In that spirit, have some fun and play as you create a digital representation of you...or who'd like to be. Better yet, have students create and share their representations...and talk about how their perceptions.


🤔 Consider

"Your vision will become clear only when you look into your heart. Who looks outside, dreams. Who looks inside, awakens." — Carl Jung

This week was productive—four expert interviews on hybrid/blended learning, launching a 30-day meditation challenge, documenting habit hacking strategies. The JAAL column work reminds me that synthesis requires conversation. You can't just read the literature; you need to talk to people doing the work.

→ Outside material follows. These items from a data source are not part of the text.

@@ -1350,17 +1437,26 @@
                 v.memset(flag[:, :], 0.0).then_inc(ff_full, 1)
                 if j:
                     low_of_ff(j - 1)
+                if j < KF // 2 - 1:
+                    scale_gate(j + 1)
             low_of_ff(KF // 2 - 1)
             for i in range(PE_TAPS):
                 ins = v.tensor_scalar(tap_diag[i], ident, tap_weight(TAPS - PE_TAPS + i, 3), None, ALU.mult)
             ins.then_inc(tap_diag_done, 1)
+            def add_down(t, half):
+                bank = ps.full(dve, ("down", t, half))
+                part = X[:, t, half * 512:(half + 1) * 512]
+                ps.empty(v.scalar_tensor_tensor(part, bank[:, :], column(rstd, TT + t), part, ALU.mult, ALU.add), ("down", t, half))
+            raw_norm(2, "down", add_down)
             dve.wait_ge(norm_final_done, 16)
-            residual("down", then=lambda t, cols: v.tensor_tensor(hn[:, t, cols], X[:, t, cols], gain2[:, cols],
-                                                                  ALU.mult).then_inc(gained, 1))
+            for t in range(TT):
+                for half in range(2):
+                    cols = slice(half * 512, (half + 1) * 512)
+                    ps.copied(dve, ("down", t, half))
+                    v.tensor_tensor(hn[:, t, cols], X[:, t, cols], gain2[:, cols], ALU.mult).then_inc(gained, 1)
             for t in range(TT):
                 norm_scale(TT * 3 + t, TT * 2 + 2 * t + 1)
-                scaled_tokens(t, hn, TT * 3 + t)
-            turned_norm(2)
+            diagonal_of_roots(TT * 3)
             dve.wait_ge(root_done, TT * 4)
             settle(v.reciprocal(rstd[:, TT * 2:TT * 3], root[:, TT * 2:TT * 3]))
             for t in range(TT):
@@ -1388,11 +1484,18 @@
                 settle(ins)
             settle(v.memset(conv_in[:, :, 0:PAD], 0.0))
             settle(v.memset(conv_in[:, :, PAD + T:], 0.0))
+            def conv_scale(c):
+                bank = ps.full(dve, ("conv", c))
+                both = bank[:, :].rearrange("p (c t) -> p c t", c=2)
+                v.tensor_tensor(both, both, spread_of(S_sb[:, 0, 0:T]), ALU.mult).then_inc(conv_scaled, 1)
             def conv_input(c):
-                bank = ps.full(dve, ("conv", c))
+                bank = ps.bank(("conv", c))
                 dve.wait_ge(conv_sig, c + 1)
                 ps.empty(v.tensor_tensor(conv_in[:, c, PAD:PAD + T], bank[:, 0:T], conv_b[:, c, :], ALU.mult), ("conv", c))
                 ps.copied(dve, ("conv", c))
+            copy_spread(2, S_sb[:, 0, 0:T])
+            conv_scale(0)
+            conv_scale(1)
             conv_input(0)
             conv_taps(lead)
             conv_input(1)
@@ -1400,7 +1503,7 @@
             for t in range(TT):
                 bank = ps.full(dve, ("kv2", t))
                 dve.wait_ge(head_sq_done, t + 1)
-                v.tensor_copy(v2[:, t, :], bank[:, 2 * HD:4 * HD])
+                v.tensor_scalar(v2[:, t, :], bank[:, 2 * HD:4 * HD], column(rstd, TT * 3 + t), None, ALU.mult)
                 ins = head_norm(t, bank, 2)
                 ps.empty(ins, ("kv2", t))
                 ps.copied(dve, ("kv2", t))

The 30-day challenge framework is simple: pick something, do it every day for a month, document the experience. Meditation through Headspace became my latest experiment. Morning practice, 10 minutes, building awareness. The research on meditation and mindfulness is compelling, but theory without practice is just reading.

The makerspaces pedagogy critique from Hybrid Pedagogy cuts deep: computers became expensive spell checkers, 3D printers risk becoming flashier diorama facilitators. Tools don't transform learning—philosophy does. Laser cutters and STEM funding won't matter if we don't change the paradigm from making things to learning through making.

Heinrich Holtgreve's photography exposing the Internet's physical infrastructure—cables, routers, black boxes—reminds us that "the cloud" is just someone else's computer. Cat videos and GIFs flow through material spaces we rarely see or think about.

The tree of life research represents open science done right: publish the findings, share the data set, release the source code. "You don't have to take their word for it...go play with the data yourself." That's how knowledge advances.

Jung's quote resonates after weeks of meditation: looking outside creates dreams, looking inside awakens. Both matter, but awakening requires turning inward.